SkillsBench vs our skillrank: a postmortem

Tomorrow I want to study skillsbench.ai/leaderboard closely and compare it against the eval system we built. The leaderboard format itself is on the right track. But SkillsBench has a lot more going on:

  • With/without skill comparison — same agent, same task, with vs. without the skill loaded.
  • Wallclock time + token cost per run.
  • Tasks are concrete, not categories — each one has an instruction, a verifier, results, and a trajectory.

Mistake 1: didn't search "who already did this"

This was the biggest mistake. Thirty minutes of searching for "AI skill evaluation benchmark" or "skill leaderboard for agents" on day one would have surfaced SkillsBench — it has a 2026 paper, a public GitHub, and a working leaderboard. Instead we built a worse version from scratch.

Lesson: Build before search = waste. Search competitors first, then decide whether to fork, contribute, or build your own.

Mistake 2: LLM-as-judge instead of real execution

Our "real execution" wasn't real execution. It was handing SKILL.md to an LLM and asking it to write a response. SkillsBench actually runs an agent in Docker, compiles a Maven project, processes a .pcap file, and so on.

  • We measured: "how good is qwen-turbo's reply after reading this doc?"
  • SkillsBench measured: "can Claude Code, equipped with this skill, finish the task?"

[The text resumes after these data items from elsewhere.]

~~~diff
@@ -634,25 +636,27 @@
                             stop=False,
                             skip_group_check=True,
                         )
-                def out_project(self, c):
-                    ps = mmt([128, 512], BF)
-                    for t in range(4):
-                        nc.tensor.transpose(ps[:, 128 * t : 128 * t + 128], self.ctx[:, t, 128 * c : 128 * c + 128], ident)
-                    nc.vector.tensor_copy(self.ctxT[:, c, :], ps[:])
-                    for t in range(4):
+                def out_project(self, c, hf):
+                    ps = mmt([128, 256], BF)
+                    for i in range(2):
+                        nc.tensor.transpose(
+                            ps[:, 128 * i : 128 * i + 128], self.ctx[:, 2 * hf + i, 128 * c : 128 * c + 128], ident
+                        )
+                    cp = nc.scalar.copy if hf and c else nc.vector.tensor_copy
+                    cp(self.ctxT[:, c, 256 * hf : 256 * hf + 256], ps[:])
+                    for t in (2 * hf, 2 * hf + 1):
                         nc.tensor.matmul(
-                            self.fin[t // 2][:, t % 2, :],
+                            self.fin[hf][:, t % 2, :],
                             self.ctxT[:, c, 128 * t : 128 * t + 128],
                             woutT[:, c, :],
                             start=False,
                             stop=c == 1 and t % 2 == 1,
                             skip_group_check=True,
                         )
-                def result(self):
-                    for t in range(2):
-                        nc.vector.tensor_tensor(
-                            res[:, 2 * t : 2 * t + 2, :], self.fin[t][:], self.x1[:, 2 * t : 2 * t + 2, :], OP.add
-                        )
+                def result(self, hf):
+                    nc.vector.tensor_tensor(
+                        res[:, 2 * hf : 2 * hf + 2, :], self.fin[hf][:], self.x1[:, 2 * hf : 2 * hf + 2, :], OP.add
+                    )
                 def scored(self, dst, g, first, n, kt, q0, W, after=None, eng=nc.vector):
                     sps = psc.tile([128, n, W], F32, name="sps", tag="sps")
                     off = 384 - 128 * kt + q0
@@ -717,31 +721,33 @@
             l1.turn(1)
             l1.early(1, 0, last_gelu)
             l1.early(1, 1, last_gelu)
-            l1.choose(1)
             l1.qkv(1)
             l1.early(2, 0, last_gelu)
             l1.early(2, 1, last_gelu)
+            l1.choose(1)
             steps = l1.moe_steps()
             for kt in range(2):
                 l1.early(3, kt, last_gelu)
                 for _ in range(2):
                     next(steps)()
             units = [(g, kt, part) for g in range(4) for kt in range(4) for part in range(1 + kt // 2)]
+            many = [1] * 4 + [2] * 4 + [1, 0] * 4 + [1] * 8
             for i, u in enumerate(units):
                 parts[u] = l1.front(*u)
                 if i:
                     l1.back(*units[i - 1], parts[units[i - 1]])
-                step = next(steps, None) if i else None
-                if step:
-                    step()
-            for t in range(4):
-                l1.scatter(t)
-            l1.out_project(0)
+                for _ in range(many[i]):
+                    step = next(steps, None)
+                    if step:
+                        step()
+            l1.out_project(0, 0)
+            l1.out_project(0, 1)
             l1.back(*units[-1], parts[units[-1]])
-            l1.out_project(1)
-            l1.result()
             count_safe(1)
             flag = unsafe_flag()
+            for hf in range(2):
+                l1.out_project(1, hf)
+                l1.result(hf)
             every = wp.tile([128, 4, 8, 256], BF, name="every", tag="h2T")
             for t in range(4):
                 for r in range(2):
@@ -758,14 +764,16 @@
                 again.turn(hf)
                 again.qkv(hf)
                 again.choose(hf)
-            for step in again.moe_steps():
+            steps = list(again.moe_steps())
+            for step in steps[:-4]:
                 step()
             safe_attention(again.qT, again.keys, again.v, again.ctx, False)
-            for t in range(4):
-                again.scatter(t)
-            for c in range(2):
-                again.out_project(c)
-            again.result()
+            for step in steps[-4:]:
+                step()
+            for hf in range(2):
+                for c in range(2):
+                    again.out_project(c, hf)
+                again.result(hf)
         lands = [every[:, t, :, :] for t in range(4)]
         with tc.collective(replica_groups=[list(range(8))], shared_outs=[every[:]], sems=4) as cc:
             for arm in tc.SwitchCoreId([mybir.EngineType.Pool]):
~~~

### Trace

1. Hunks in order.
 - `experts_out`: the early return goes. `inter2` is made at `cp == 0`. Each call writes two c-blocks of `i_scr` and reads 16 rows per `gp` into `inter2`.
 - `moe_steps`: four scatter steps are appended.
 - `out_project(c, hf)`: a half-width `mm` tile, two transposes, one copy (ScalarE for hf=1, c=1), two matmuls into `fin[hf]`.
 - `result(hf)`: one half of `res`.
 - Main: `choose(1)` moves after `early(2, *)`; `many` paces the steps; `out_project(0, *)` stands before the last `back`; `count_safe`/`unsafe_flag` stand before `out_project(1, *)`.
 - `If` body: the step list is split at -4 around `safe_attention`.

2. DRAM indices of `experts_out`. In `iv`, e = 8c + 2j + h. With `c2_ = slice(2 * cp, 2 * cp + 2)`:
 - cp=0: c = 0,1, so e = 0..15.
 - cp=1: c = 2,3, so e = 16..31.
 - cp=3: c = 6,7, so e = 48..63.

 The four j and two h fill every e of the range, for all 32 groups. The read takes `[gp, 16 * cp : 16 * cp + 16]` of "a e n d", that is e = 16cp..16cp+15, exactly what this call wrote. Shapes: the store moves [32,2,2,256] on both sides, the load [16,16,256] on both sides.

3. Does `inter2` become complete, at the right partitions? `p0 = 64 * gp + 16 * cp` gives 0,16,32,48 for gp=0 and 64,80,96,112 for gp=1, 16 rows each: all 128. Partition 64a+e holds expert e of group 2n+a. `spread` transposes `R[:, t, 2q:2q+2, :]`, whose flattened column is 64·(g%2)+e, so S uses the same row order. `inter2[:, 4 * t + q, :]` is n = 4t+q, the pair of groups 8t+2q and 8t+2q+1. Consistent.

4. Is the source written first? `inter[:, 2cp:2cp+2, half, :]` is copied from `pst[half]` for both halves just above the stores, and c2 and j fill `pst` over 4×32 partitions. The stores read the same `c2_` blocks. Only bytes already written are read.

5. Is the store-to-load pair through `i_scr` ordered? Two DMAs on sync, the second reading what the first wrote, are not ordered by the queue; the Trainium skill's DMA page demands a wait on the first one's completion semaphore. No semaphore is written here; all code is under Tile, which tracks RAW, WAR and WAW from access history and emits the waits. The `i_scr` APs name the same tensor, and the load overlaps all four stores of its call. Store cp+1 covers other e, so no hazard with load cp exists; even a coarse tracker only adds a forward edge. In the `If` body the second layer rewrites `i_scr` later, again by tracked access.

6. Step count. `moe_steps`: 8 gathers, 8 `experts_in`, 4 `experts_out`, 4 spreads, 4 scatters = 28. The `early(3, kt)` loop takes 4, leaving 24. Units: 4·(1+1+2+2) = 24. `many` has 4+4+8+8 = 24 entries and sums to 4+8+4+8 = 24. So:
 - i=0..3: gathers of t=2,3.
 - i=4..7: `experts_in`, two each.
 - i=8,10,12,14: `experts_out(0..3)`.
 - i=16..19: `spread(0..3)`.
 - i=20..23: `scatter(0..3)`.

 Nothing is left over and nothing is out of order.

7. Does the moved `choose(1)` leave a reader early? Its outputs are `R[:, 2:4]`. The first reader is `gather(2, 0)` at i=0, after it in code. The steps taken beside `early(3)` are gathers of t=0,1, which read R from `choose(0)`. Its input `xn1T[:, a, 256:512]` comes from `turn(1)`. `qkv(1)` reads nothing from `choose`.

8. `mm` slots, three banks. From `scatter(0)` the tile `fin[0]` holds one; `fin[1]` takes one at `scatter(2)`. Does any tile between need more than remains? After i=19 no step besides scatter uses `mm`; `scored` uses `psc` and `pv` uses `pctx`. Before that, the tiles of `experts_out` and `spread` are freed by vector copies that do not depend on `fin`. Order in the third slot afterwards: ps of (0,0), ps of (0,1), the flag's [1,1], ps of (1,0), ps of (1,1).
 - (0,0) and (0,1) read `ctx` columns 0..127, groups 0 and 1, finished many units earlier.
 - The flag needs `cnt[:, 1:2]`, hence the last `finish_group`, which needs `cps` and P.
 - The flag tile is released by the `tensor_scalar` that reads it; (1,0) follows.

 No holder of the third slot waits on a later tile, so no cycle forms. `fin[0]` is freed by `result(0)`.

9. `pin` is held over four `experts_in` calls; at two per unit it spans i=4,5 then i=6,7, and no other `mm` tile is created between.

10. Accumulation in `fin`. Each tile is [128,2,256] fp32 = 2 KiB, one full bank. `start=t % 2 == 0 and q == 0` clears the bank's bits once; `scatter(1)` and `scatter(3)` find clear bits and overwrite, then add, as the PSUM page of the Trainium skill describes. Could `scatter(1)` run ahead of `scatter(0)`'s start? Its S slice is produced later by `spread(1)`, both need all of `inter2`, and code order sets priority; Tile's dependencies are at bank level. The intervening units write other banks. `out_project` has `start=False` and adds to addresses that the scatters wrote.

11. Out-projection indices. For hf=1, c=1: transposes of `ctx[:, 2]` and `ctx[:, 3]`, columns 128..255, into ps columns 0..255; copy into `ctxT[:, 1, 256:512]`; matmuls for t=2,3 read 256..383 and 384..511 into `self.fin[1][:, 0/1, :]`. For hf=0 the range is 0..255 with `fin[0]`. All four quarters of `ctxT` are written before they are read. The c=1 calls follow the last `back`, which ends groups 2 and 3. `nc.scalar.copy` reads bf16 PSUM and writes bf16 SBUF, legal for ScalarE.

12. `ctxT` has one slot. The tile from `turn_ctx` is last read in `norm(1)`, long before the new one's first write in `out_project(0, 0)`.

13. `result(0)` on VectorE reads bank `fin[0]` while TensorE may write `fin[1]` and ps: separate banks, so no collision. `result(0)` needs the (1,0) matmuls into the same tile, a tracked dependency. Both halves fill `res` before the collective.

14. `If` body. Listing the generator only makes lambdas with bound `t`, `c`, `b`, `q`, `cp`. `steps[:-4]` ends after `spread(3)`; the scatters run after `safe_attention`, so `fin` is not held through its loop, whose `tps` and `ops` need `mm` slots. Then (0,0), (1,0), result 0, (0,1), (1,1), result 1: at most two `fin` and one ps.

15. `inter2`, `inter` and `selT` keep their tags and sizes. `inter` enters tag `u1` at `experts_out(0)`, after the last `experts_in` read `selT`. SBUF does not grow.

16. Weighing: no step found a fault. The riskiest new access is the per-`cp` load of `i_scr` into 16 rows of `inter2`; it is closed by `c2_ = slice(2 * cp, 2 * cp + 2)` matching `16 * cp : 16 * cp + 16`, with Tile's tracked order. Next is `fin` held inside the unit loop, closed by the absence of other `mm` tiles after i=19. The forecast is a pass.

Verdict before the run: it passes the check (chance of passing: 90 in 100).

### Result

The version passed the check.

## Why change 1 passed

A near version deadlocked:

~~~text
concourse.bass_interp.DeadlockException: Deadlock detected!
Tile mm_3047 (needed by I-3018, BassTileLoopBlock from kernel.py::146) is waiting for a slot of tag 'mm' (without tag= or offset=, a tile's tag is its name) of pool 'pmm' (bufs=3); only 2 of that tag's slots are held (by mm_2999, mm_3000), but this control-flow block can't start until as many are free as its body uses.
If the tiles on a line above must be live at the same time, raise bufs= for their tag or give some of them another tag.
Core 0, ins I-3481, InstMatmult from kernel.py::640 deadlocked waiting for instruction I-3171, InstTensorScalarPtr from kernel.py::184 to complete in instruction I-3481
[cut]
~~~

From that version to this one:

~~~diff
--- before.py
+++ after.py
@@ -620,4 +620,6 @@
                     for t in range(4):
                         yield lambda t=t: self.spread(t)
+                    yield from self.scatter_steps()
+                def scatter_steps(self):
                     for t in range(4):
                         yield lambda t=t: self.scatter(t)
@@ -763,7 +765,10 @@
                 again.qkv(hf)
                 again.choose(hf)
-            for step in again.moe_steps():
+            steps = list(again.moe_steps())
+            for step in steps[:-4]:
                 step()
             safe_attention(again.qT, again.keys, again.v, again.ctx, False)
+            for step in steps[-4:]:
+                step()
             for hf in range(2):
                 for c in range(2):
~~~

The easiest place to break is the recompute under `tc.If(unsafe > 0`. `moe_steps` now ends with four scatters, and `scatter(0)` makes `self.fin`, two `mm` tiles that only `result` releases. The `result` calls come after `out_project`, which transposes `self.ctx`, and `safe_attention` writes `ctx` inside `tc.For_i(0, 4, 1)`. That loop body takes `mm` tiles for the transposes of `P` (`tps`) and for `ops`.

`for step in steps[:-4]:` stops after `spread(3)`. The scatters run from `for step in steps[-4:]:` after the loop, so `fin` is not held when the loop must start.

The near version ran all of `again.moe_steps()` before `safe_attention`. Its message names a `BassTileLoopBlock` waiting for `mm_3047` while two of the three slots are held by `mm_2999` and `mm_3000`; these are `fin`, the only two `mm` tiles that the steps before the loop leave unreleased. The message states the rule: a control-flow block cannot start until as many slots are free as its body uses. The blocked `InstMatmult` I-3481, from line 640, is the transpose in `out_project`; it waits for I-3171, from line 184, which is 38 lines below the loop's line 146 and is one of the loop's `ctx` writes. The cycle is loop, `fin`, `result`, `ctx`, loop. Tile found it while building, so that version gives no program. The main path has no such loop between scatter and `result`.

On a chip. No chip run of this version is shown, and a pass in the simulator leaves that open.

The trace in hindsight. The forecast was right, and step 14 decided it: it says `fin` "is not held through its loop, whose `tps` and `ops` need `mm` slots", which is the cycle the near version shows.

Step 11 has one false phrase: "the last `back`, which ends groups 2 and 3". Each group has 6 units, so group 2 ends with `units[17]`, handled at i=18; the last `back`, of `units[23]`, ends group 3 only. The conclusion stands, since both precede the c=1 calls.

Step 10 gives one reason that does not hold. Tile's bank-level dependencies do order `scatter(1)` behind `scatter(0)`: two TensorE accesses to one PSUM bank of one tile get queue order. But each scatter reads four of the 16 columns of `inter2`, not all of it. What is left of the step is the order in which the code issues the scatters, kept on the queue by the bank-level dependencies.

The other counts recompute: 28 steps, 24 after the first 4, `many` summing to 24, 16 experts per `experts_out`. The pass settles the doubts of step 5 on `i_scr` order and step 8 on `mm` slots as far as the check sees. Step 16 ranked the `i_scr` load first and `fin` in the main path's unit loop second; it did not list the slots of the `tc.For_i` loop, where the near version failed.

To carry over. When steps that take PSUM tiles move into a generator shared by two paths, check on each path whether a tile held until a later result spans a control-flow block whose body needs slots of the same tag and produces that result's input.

Lesson: Real execution means real input files, real shell commands, and real output verification. Feeding SKILL.md to an LLM and grading the essay is not execution.

They don't use LLM-as-judge — they use a deterministic verifier

SkillsBench uses a deterministic verifier — a script that checks whether the agent's output meets the spec. For example:

  • Task: upgrade this Spring Boot 2 project to Spring Boot 3 and make tests pass.
  • Verifier: mvn test exits 0 AND no javax. imports remain in the changed files.
  • Result: PASS or FAIL. No grey zone.

Our approach asked qwen-turbo to read two passages and pick the better one — a subjective judgment that produces different rankings each run. A deterministic verifier gives you the same answer 100 runs in a row, which is why SkillsBench can publish 95% confidence intervals while our shadcn entry was flipping between #1 and #5.

Mistake 3: pairwise comparisons instead of pass/fail

Bradley-Terry pairwise rankings break down between similarly-skilled competitors — we watched shadcn and stitch-react flip back and forth all night. SkillsBench uses absolute pass/fail: a task either passes the verifier or it doesn't.

Lesson: If pass/fail is definable, don't use pairwise. Pairwise is a fallback for tasks where pass/fail is impossible (e.g. "which essay is better"), not a default.

Mistake 4: no with/without baseline

SkillsBench's killer insight: same agent, same task — pass rate is 48.7% with the skill, 31.3% without. That directly answers "is this skill useful?"

A pure ranking can't answer that question. A ranking only says "A beats B" — it can't say "A is better than not using a skill at all."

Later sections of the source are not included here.